Computational time of the bipartite GED with respect to the graphs’ order.

IPFP and GNCCP. As illustrated in [2, 3], LSAP methods may also be the core component of different solvers of quadratic programming formulations of the GED. A first method [2] called QAP consists in adapting the IPFP algorithm [10] to the computation of the quadratic formulation of GED. Basically, IPFP iterates over LSAP resolutions to compute a gradient direction leading to an approximate solution of a relaxed version of the quadratic problem. The second proposition [2] uses a convex-concave relaxation of the IPFP approach to tackle drawbacks induced by the influence of initialization and by the final projection step from a stochastic matrix to a mapping one. This approach, denoted GNCCP, iterates over a slightly modified version of IPFP which iterates over LSAP resolutions. Therefore, these two contributions use LSAP as a core component in their respective algorithms. In these experiments, we evaluate the gain obtained by the use of our new algorithm (LSAPE) to resolve LSAP steps in QAP [3] and GNCCP (new in this paper) approaches instead of the classic Hungarian algorithm.

Both algorithms are evaluated on real world chemical datasets³ composed of different kinds of molecules: Alkane and Acyclic are represented as acyclic graphs of about 8 nodes in average, whereas MAO and PAH are composed of larger graphs, with an average size of 20 nodes. As in [2, 6], the cost of substituting nodes and edges has been set to 1, and to 3 for insertions and deletions.

Table 1 shows average edit distances and computational times obtained by different approaches on the four chemical datasets. \(A^\star \) approach, on the first line, computes the exact graph edit distance and constitutes a reference for approximation methods. However, due to its high complexity, exact graph edit distances have been only computed for Alkane and Acyclic datasets. The first block of three methods, from line 2 to 4, corresponds to methods based on the bipartite approach. The line denoted as Riesen and Bunke corresponds to the original method proposed in [12], while the two others use a different cost matrix [6] using respectively LSAP and LSAPE algorithms. The next block, lines 5 to 7, corresponds to methods based on the quadratic formulation of the graph edit distance. QAP and QAPE [3] use IPFP algorithm with respectively LSAP and LSAPE algorithms. The line denoted as “Neuhaus” corresponds to another quadratic approach [11] which does not handle insertions and removals of nodes during the optimization process. Finally, the last block corresponds to GNCCP approach [2] using LSAP and LSAPE algorithms.

Table 1. Accuracy and complexity scores. d and t denote respectively the average edit distance and computational time (in seconds).

As expected, approximations of graph edit distances are not significantly different using either LSAP or LSAPE approaches.

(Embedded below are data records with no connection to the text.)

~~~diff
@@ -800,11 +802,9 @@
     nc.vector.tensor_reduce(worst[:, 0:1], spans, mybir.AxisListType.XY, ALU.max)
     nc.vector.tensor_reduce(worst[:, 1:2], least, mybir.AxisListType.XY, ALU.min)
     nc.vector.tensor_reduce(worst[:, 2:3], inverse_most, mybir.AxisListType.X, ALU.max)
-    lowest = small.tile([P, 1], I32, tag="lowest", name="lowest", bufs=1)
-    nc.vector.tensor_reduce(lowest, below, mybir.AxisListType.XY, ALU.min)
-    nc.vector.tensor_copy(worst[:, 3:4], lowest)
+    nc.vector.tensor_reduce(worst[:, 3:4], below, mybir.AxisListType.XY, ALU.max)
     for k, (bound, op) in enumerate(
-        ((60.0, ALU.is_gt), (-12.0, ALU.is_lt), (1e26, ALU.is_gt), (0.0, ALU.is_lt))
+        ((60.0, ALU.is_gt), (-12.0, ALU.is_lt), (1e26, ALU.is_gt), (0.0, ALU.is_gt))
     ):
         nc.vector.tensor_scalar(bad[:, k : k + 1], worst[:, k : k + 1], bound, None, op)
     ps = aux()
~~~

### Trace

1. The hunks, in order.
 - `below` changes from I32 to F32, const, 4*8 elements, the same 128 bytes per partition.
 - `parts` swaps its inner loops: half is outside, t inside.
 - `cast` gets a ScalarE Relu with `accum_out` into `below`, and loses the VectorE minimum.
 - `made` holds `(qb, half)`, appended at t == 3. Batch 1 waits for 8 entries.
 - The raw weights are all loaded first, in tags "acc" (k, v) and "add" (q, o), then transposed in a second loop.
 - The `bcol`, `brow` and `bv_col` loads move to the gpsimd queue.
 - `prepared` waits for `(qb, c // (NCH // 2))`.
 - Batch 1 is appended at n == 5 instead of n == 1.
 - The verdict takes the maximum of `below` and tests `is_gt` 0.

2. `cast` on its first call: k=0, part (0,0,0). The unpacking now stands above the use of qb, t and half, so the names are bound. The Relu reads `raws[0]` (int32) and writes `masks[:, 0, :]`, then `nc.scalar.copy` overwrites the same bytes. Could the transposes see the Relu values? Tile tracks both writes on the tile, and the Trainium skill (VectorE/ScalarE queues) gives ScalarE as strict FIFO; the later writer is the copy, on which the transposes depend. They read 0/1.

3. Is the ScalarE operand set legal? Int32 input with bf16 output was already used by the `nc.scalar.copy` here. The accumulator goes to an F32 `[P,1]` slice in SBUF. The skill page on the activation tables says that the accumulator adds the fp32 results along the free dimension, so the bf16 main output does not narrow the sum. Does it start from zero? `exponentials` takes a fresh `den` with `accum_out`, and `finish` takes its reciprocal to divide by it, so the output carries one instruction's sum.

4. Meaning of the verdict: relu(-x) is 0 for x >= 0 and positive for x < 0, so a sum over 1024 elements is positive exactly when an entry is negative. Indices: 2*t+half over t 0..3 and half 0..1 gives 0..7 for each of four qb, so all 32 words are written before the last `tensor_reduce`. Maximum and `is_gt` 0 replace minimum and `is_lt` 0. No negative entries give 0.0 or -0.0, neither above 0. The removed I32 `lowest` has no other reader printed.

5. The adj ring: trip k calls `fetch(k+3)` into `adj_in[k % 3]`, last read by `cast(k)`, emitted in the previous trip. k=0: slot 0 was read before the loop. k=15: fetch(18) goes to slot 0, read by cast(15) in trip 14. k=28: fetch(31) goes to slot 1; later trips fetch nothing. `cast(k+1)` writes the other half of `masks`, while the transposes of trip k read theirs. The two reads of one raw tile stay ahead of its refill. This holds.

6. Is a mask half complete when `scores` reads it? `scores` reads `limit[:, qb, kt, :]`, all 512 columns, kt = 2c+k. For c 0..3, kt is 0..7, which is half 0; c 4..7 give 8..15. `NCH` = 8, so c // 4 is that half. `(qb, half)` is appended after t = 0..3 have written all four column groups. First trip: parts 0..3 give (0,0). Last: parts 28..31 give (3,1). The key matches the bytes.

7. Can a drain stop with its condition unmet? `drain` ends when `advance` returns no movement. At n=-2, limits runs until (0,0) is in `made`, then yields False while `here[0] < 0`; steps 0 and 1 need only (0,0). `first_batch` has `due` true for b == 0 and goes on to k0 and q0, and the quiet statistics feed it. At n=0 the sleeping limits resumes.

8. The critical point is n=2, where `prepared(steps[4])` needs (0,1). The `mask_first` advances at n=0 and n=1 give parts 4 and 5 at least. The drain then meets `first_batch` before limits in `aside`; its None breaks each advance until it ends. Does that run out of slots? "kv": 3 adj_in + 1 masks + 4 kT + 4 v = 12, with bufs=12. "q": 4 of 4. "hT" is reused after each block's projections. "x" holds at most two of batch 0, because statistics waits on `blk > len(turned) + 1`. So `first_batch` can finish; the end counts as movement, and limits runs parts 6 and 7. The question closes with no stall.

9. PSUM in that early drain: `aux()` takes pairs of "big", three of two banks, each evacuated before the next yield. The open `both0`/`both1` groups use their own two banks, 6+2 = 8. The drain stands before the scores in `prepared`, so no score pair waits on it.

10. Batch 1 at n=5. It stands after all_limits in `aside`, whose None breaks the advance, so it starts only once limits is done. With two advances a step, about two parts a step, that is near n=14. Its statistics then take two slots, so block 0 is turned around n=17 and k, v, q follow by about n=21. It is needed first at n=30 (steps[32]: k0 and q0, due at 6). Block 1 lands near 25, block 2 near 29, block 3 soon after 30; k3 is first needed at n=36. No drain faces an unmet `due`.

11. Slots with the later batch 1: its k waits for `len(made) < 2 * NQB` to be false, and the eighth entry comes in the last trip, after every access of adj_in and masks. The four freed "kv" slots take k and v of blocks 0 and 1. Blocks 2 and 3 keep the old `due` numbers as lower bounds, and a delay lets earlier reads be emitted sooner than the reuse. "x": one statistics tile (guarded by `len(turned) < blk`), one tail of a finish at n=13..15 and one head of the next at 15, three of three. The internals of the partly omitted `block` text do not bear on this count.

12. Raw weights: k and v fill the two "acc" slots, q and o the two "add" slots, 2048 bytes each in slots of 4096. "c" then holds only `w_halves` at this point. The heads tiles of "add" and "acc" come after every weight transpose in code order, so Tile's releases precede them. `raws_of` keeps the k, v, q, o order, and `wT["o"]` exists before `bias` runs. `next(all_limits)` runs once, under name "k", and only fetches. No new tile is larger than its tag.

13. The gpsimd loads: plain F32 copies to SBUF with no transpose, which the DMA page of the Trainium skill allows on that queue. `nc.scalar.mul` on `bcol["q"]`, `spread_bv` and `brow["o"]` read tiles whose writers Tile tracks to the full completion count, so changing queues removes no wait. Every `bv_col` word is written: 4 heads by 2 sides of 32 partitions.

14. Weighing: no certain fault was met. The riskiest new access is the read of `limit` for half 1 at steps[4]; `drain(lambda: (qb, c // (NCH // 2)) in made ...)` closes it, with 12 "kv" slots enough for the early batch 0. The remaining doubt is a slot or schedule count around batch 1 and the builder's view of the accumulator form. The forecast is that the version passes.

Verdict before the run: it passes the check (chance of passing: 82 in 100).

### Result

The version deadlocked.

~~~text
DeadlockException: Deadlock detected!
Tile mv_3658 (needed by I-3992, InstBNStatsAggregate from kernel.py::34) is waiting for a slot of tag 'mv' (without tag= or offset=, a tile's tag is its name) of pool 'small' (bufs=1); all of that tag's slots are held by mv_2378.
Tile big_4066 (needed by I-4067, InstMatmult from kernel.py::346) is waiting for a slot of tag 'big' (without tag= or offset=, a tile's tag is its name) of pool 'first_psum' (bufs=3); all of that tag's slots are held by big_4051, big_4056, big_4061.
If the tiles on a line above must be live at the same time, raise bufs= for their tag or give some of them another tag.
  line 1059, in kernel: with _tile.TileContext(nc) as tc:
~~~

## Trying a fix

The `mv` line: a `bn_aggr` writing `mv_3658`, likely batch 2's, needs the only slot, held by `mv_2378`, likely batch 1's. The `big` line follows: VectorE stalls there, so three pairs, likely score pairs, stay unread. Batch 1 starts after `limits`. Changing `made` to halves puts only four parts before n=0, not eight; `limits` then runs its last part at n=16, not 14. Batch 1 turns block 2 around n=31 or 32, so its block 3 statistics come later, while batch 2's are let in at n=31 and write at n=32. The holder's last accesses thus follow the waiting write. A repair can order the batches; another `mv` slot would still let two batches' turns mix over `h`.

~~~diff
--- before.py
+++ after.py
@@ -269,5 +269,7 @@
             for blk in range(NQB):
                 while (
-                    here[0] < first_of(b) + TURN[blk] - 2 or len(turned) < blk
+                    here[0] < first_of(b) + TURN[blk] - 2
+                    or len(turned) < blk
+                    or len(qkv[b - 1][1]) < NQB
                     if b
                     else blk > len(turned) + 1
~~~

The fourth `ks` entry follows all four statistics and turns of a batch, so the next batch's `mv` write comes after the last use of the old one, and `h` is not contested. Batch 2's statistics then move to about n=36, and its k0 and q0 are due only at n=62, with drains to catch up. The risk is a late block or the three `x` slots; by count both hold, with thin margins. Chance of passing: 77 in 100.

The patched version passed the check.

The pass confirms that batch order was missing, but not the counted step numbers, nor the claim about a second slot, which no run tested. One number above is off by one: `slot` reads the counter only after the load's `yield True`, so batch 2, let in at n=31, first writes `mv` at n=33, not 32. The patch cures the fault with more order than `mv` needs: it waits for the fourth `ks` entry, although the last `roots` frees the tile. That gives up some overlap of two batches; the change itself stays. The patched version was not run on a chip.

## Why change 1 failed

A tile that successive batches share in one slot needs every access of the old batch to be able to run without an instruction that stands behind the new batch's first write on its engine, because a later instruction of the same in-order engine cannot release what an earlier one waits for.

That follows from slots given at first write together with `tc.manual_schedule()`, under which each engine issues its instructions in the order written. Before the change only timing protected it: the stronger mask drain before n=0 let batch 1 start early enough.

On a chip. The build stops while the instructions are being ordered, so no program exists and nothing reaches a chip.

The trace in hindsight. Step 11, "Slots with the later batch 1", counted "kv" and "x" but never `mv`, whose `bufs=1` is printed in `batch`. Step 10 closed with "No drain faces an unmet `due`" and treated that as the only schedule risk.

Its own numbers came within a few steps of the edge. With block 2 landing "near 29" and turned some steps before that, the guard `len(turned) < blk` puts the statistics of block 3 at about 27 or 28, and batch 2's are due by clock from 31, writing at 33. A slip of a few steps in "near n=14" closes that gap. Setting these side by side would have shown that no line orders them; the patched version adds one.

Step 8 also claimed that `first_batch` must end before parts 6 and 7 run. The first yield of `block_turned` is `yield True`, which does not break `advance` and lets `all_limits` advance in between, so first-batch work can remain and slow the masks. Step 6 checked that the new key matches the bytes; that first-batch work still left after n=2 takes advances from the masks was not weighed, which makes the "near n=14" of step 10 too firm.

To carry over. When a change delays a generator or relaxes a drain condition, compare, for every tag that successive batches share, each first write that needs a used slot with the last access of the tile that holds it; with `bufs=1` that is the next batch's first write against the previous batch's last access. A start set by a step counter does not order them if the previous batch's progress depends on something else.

Conversely, as previously observed [2, 3], methods based on a quadratic formulation obtain better approximations than the ones based on a linear approximation. From a computational point of view, quadratic approaches require more computational time. However, using LSAPE instead of LSAP algorithm leads to a significant improvement on computational times. This gain almost reaches 10 times with MAO dataset. On MAO and PAH datasets, executions times of LSAP and QAPE methods are comparable. Note that we only observe a very tight improvement using LSAPE instead of LSAP within the original bipartite approach (lines 3 and 4). This limited gain can be explained by the fact that most of computational time is spent in computing the cost matrix rather than optimizing the mapping problem.

5 Conclusion

We have presented in this paper a new type of linear sum assignment problem designed to solve efficiently the bipartite graph edit distance. The resulting algorithm only supposes that the basic costs are non negative. It requires the storage of an \((n+1)\times (m+1)\) matrix, n and m being the orders of both graphs and has a time complexity of \(\mathcal {O}(\min (n,m)^2\max (n,m))\). This algorithm may be applied once to obtain a rough estimate of the edit distance or be integrated into more complex iterative quadratic solvers. The speed-up obtained by our algorithm is significant in this last case and opens the way to the computation of the graph edit distance on larger graphs.